[Data records]
*** Begin section ***
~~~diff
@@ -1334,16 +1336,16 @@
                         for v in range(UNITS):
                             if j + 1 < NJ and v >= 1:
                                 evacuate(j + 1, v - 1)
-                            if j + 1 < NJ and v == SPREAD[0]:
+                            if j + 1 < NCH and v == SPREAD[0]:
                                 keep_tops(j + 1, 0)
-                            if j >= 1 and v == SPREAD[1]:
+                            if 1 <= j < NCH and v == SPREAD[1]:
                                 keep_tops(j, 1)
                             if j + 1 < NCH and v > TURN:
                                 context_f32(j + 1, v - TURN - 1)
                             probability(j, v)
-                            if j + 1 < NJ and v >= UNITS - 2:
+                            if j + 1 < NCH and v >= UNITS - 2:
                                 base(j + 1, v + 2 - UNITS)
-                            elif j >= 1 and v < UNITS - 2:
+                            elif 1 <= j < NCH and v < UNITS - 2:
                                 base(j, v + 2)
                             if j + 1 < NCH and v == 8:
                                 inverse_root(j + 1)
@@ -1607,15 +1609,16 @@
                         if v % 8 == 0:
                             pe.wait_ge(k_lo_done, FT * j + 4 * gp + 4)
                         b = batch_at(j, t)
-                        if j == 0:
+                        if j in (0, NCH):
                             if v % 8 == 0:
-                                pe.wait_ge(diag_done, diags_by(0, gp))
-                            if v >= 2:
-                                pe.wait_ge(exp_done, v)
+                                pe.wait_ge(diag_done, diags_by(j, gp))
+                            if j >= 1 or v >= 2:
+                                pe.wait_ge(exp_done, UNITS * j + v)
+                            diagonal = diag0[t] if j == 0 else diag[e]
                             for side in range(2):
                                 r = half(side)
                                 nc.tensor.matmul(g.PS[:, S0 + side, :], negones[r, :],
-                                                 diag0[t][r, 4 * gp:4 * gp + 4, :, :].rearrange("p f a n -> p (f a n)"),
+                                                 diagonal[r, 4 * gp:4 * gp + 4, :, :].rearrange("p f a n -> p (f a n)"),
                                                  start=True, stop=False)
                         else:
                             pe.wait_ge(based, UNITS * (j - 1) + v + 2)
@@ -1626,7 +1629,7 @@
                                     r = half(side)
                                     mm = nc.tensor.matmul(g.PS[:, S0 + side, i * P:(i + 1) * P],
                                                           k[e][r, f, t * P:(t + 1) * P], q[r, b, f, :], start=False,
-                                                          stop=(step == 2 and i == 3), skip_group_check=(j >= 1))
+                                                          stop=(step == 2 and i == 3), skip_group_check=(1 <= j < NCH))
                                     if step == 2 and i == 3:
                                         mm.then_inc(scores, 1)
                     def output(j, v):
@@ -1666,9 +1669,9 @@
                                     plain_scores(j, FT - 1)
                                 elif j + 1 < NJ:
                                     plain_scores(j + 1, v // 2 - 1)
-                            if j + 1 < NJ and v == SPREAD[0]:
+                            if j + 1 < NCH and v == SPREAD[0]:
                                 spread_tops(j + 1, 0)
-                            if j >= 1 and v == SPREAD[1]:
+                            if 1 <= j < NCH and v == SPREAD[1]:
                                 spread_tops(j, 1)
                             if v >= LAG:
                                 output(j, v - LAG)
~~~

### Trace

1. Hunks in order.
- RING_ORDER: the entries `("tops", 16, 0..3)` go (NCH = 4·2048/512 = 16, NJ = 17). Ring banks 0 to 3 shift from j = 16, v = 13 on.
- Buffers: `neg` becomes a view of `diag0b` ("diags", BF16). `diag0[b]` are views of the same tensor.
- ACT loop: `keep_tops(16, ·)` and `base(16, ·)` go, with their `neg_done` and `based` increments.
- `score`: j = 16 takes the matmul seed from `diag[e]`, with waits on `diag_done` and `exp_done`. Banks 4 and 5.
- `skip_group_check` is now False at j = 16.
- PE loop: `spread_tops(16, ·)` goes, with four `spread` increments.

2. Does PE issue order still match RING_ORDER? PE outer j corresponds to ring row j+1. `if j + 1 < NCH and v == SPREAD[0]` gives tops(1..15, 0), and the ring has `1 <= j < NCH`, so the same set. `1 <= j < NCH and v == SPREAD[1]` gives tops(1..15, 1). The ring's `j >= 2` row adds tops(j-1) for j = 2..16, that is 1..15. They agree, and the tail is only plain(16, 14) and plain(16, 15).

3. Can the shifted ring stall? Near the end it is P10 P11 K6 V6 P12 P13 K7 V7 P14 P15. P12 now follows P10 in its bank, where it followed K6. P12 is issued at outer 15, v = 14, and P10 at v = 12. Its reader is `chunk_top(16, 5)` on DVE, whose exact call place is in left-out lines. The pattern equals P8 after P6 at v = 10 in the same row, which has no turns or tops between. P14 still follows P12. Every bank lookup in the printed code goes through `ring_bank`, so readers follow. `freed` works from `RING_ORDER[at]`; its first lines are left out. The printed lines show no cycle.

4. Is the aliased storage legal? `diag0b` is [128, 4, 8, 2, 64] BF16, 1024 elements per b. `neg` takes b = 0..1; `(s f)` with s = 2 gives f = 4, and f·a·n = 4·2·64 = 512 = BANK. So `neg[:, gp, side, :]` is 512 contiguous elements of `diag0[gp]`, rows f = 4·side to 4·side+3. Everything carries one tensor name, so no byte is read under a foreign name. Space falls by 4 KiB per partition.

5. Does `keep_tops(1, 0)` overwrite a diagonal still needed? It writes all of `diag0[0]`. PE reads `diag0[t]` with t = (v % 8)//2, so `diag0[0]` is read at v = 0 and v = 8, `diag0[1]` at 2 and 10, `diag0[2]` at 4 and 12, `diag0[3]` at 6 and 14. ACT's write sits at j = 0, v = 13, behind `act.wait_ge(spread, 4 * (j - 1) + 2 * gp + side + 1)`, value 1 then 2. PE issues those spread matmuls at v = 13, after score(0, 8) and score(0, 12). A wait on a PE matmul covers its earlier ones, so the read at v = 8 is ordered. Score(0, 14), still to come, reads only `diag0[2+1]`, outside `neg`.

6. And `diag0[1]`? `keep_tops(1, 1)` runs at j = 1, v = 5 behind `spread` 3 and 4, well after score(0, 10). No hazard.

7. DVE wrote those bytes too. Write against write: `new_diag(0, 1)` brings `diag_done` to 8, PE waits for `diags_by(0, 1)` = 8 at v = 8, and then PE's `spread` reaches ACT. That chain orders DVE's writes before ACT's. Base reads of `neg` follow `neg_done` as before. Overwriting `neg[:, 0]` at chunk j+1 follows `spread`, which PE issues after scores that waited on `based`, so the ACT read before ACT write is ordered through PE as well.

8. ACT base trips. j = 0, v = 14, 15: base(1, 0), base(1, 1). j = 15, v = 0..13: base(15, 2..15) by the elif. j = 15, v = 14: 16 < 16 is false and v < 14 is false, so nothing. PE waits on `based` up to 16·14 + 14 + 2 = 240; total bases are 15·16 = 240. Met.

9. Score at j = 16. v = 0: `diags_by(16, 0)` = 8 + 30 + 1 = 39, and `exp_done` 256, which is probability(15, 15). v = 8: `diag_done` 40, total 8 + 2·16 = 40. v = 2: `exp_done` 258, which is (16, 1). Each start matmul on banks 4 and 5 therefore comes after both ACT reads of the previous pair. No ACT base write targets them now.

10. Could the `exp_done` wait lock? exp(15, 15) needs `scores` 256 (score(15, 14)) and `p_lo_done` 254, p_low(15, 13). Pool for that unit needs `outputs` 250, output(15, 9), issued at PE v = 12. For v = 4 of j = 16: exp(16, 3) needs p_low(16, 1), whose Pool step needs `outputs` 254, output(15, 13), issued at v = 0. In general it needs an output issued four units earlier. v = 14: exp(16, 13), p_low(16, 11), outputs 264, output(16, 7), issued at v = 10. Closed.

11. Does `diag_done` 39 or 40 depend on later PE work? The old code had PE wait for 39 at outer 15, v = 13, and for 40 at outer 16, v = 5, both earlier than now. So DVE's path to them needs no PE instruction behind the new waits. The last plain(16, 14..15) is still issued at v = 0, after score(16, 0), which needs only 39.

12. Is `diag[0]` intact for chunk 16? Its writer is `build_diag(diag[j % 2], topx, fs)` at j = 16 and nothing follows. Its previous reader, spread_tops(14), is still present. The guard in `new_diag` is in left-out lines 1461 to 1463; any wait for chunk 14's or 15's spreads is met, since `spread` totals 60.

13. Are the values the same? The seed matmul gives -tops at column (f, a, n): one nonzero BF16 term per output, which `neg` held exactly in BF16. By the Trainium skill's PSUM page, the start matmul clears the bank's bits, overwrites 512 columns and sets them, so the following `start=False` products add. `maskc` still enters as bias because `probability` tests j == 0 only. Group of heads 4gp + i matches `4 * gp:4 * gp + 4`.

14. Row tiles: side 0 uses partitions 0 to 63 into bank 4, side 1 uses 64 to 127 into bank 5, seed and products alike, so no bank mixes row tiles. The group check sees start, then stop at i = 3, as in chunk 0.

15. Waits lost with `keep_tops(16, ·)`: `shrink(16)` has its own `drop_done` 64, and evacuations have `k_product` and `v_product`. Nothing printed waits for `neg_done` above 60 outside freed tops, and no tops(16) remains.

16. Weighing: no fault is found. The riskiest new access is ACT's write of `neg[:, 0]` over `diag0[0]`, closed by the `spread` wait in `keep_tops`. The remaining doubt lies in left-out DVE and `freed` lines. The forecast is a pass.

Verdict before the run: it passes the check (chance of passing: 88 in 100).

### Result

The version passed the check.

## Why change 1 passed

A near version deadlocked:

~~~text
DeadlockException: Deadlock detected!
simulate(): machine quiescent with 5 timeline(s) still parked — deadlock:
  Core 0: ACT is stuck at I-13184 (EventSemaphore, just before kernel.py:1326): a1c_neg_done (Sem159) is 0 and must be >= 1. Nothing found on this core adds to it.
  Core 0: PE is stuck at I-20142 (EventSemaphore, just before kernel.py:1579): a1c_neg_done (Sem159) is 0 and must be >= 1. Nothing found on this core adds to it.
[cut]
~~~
*** End section ***
• _What is expected_: Only the lines above from the line with "14. Row tiles: side" to the line with "15. Waits lost", those two lines included, should be reproduced exactly.

• _Finished task_:
14. Row tiles: side 0 uses partitions 0 to 63 into bank 4, side 1 uses 64 to 127 into bank 5, seed and products alike, so no bank mixes row tiles. The group check sees start, then stop at i = 3, as in chunk 0.

15. Waits lost with `keep_tops(16, ·)`: `shrink(16)` has its own `drop_done` 64, and evacuations have `k_product` and `v_product`. Nothing printed waits for `neg_done` above 60 outside freed tops, and no tops(16) remains.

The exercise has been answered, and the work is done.